* [AIM OF THE TASK]: Below are the records. Gather each line that holds "CREP".

[Dataset entries]
════════════════

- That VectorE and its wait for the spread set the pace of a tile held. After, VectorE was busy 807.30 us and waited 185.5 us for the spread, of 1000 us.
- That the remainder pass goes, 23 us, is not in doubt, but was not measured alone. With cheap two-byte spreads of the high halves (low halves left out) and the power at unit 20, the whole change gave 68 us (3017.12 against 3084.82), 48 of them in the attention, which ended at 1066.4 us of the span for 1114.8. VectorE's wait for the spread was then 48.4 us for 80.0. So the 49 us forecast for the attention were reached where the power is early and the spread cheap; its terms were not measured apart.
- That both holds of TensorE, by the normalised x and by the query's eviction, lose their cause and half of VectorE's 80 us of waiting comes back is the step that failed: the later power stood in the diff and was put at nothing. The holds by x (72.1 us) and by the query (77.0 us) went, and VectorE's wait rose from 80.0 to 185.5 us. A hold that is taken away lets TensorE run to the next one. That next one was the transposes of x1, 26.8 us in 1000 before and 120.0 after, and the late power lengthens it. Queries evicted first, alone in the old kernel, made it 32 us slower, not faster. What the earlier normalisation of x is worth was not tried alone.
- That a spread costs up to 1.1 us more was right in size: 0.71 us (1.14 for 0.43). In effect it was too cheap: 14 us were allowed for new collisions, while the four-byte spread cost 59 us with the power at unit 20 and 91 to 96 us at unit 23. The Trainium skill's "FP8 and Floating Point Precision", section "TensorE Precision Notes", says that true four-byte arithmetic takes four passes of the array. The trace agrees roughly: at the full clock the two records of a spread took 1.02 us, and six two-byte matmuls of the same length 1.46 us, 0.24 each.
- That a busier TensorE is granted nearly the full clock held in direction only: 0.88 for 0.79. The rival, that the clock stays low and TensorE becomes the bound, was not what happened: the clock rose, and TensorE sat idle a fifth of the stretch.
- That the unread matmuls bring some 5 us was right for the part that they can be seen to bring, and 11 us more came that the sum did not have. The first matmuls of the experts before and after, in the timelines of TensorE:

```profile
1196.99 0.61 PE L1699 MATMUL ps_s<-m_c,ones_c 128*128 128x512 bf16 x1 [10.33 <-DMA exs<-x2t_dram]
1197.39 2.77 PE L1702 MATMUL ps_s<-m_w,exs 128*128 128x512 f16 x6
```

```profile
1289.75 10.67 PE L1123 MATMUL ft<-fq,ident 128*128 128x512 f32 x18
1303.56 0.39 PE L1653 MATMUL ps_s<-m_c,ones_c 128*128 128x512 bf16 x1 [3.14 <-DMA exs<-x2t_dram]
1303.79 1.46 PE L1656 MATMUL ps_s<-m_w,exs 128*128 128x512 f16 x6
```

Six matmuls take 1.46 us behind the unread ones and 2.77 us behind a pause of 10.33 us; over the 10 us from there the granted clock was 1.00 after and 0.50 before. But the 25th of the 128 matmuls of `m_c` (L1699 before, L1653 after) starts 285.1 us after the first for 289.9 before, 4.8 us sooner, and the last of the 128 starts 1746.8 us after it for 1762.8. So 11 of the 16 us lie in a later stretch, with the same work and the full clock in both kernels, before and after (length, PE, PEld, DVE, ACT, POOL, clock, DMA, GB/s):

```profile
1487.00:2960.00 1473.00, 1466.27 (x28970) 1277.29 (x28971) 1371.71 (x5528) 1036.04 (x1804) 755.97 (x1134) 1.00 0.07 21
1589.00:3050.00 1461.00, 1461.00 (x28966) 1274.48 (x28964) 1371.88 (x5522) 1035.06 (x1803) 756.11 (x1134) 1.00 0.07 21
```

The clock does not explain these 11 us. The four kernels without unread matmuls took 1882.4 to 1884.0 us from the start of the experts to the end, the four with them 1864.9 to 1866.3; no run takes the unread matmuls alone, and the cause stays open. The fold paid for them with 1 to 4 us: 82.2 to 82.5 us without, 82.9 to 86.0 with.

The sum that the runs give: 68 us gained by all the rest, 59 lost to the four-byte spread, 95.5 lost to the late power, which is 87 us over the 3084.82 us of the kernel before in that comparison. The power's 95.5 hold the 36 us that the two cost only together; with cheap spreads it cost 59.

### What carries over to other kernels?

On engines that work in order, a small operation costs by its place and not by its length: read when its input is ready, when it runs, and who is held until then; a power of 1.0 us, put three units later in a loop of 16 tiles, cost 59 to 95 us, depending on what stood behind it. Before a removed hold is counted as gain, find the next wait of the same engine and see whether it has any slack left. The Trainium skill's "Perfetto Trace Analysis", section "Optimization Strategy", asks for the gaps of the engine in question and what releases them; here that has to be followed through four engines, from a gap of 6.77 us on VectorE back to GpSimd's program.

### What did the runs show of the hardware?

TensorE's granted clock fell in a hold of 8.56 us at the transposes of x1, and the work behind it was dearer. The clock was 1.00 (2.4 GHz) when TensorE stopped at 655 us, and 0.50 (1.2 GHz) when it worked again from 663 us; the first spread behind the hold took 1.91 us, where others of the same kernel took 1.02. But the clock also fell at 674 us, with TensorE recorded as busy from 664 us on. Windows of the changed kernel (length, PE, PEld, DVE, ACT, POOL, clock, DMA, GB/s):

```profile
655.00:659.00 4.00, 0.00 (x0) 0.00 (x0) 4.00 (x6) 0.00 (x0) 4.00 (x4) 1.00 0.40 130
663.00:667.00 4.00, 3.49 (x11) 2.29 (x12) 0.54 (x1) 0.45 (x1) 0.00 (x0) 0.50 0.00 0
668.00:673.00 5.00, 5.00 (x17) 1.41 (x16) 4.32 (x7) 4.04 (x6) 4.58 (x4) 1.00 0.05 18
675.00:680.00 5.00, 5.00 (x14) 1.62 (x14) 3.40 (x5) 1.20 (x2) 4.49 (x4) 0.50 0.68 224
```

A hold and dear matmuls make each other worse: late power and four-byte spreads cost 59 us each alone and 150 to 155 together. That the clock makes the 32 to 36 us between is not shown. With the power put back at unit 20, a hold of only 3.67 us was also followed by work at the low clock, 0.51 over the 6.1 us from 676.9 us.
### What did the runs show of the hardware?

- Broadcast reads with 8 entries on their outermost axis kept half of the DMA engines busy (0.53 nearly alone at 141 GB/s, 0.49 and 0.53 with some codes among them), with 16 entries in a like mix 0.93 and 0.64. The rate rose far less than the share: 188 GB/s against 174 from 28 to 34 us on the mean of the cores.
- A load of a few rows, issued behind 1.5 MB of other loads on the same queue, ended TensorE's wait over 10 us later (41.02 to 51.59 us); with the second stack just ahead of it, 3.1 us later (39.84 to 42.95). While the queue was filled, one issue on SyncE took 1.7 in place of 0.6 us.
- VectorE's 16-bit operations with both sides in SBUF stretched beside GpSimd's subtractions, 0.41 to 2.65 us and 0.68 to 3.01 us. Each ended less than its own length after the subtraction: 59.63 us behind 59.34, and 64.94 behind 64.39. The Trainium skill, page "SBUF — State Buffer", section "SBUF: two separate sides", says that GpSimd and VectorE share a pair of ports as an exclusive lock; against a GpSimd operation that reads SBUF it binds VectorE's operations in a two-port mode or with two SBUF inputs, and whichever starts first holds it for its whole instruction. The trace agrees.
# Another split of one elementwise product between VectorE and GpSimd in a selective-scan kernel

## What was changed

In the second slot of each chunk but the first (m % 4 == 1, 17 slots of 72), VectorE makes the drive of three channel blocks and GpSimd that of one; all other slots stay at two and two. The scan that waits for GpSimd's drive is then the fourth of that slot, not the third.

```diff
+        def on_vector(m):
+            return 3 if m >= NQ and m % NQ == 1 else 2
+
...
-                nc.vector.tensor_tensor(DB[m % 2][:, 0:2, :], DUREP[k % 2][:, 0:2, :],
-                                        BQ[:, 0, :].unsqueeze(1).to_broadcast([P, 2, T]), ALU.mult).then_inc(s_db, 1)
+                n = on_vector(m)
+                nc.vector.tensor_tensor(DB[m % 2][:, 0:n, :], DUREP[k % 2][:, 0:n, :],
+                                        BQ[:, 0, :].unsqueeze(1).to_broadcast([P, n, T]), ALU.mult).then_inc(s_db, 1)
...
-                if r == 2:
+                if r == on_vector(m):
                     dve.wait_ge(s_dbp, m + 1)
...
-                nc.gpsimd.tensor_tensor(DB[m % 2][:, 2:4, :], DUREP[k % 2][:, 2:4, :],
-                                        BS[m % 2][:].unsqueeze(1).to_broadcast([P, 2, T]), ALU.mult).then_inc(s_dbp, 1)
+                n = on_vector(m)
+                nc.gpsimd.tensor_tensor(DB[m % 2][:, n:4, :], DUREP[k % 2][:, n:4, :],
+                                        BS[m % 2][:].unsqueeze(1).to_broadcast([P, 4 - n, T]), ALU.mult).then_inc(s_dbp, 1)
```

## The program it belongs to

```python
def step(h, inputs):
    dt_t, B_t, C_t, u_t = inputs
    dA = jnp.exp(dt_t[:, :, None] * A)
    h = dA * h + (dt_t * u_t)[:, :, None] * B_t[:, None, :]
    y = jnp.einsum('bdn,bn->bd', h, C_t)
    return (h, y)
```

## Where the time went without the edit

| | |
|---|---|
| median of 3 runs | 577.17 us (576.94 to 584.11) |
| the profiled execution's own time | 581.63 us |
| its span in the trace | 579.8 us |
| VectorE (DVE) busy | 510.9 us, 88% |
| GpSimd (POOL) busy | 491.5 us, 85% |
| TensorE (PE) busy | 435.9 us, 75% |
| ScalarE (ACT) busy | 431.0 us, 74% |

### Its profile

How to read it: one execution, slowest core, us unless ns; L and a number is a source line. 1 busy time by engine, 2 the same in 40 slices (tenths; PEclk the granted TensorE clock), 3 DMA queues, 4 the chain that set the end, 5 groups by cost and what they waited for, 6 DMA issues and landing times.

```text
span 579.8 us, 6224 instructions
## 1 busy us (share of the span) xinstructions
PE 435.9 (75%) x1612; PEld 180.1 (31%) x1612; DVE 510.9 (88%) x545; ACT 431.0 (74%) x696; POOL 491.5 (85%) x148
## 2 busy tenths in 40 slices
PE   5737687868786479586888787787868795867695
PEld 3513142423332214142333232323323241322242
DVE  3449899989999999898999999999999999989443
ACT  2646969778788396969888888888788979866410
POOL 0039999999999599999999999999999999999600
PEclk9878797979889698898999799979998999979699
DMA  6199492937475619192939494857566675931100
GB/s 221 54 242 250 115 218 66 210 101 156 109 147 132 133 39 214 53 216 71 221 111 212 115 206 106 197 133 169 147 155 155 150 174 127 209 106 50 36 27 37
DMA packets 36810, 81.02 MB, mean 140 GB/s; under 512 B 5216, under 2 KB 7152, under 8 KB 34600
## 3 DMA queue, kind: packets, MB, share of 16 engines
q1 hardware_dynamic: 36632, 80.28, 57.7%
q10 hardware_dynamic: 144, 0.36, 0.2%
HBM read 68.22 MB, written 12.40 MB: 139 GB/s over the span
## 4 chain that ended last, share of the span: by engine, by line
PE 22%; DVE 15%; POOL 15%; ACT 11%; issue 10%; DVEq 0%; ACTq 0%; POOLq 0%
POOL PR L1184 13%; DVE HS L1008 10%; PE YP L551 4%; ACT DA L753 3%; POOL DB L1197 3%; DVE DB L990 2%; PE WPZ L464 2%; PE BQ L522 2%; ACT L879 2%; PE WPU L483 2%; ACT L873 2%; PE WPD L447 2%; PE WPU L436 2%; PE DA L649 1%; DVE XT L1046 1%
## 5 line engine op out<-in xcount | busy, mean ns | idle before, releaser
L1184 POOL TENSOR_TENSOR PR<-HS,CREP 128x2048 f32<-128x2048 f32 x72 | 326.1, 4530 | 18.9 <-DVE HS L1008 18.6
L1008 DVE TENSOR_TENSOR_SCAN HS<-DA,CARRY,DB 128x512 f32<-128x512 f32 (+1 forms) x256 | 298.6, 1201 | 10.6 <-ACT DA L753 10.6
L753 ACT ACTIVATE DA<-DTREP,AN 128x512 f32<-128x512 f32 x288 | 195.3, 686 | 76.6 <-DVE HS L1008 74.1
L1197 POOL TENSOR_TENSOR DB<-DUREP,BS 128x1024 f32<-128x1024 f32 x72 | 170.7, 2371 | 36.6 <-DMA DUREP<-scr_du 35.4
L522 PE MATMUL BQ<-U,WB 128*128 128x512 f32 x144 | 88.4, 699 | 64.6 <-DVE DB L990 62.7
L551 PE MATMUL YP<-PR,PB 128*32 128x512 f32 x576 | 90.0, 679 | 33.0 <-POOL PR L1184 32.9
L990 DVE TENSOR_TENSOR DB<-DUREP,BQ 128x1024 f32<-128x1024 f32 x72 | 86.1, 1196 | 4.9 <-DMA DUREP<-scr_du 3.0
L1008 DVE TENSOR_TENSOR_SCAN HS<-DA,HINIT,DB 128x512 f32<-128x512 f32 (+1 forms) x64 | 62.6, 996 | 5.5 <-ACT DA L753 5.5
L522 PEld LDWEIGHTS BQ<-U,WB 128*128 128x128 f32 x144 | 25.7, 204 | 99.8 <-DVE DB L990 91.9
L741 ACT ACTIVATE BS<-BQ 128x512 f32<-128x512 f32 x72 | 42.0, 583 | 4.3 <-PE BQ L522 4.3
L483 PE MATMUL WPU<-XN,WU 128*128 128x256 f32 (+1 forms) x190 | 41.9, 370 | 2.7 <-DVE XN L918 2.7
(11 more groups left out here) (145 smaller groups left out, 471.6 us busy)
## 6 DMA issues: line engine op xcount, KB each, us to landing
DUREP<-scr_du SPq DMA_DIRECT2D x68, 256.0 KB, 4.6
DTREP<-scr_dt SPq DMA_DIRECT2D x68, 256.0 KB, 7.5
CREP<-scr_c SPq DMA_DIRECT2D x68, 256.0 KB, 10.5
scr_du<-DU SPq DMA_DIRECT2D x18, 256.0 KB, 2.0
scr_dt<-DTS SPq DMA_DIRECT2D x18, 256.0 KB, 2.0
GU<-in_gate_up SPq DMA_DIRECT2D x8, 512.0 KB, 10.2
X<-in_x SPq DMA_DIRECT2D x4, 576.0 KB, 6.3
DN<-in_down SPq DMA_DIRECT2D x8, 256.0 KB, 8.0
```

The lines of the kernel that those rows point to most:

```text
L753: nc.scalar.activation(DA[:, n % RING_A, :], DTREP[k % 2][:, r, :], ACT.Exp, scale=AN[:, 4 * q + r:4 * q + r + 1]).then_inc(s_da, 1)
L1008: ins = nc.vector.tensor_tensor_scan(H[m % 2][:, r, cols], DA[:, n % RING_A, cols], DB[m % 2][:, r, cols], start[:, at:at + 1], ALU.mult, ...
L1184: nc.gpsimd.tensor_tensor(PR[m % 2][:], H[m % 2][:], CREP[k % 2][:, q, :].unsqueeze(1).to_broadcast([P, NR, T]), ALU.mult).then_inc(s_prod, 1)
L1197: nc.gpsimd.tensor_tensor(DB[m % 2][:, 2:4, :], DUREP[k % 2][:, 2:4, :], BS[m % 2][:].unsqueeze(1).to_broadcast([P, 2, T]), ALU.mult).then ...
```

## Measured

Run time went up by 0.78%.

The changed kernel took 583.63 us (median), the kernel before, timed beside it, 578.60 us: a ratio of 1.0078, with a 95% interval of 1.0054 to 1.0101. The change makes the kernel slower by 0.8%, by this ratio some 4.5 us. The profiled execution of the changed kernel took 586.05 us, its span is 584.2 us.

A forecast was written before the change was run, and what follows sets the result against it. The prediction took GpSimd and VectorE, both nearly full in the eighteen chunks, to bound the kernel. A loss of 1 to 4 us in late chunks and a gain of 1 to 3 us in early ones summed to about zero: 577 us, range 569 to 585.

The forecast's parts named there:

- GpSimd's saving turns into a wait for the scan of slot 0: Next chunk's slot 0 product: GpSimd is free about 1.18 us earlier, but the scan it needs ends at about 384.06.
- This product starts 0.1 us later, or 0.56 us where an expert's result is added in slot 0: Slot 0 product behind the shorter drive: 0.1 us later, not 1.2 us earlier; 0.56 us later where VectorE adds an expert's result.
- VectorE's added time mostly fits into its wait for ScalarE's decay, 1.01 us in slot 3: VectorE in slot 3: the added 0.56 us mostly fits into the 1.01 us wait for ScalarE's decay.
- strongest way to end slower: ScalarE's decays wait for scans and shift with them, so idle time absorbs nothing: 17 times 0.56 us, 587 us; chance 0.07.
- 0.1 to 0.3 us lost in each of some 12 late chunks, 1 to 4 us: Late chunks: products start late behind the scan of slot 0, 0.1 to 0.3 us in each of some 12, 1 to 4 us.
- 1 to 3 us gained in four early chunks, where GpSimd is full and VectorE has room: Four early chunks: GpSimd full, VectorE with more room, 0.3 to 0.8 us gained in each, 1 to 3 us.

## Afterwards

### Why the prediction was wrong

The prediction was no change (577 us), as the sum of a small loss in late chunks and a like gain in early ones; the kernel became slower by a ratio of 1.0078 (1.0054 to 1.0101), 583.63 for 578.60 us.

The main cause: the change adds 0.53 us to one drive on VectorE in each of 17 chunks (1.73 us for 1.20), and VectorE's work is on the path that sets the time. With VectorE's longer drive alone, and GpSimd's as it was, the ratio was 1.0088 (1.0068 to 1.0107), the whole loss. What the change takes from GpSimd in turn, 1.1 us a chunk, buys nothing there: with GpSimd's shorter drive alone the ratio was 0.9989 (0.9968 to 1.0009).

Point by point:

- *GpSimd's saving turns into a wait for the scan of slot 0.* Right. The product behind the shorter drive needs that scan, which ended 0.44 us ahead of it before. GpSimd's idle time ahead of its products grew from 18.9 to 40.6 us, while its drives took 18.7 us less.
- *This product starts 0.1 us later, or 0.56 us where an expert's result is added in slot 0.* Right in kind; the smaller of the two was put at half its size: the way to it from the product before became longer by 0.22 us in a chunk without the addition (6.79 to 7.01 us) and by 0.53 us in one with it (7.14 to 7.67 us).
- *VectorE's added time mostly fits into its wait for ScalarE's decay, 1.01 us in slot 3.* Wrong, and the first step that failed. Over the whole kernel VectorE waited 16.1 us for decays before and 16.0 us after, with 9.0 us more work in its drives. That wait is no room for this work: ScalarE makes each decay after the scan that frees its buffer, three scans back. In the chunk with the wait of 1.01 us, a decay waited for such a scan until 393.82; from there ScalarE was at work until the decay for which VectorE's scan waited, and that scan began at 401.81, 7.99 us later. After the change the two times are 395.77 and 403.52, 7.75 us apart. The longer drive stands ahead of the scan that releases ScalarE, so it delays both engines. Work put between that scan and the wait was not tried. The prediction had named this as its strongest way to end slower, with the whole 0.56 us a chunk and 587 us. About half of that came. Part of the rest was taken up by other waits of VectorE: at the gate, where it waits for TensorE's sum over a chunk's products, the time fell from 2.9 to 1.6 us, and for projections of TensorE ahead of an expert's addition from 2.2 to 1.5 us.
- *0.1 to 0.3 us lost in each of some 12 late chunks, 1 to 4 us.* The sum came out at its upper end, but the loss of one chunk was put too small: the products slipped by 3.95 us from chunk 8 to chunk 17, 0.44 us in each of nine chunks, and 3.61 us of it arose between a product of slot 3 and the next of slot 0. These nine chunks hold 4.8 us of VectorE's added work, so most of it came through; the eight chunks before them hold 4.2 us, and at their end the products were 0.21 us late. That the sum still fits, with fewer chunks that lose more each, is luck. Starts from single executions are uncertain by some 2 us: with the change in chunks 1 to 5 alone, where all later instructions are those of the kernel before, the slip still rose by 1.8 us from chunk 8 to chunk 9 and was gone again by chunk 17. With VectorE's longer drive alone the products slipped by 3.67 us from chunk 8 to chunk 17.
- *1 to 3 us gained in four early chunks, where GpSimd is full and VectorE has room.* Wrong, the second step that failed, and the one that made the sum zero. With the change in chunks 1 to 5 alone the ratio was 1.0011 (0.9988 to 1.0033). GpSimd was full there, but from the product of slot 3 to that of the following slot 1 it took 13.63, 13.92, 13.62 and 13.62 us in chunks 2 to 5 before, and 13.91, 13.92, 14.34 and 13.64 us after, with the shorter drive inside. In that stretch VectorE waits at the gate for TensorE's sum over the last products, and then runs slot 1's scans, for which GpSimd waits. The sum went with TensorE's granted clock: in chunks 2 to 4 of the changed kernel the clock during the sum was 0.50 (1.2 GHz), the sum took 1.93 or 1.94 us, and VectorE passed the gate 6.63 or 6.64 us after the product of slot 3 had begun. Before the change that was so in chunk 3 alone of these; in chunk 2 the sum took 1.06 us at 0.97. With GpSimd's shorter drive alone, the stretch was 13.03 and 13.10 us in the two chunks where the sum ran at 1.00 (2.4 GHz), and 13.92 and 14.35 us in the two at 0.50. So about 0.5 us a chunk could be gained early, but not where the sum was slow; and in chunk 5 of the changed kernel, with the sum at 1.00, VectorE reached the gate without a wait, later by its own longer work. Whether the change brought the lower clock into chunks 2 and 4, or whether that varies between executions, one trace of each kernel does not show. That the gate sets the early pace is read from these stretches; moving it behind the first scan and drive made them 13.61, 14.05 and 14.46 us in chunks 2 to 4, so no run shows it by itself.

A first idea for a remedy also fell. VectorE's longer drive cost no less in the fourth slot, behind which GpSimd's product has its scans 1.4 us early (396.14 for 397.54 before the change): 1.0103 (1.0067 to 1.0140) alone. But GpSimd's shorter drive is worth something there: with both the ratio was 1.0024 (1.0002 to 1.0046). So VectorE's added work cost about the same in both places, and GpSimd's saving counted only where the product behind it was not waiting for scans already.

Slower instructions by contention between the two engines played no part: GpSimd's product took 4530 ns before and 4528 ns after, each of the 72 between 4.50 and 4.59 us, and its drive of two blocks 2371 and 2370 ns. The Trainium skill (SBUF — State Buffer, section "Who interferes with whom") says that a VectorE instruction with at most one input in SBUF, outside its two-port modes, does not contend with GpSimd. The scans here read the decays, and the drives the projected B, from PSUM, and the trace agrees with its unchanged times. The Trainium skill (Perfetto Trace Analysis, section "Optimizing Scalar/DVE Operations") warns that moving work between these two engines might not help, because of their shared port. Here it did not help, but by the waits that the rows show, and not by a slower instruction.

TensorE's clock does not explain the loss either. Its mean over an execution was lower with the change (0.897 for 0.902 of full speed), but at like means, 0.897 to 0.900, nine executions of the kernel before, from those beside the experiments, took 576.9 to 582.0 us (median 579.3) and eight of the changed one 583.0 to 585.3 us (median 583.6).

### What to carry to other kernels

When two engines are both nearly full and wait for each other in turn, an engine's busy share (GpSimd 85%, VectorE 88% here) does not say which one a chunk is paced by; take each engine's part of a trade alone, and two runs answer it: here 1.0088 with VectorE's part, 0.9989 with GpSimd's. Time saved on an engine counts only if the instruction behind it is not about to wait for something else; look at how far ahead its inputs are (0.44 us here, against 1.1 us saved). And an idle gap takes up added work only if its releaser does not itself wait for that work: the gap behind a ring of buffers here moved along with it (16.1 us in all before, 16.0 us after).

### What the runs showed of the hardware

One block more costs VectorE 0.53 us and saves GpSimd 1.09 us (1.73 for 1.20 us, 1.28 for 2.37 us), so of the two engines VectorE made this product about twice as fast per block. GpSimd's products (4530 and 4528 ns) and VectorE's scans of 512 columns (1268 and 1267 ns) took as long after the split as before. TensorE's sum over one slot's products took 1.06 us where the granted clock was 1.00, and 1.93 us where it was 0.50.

════════════════

* [ANSWER SECTION]:
L1184 POOL TENSOR_TENSOR PR<-HS,CREP 128x2048 f32<-128x2048 f32 x72 | 326.1, 4530 | 18.9 <-DVE HS L1008 18.6
CREP<-scr_c SPq DMA_DIRECT2D x68, 256.0 KB, 10.5
L1184: nc.gpsimd.tensor_tensor(PR[m % 2][:], H[m % 2][:], CREP[k % 2][:, q, :].unsqueeze(1).to_broadcast([P, NR, T]), ALU.mult).then_inc(s_prod, 1)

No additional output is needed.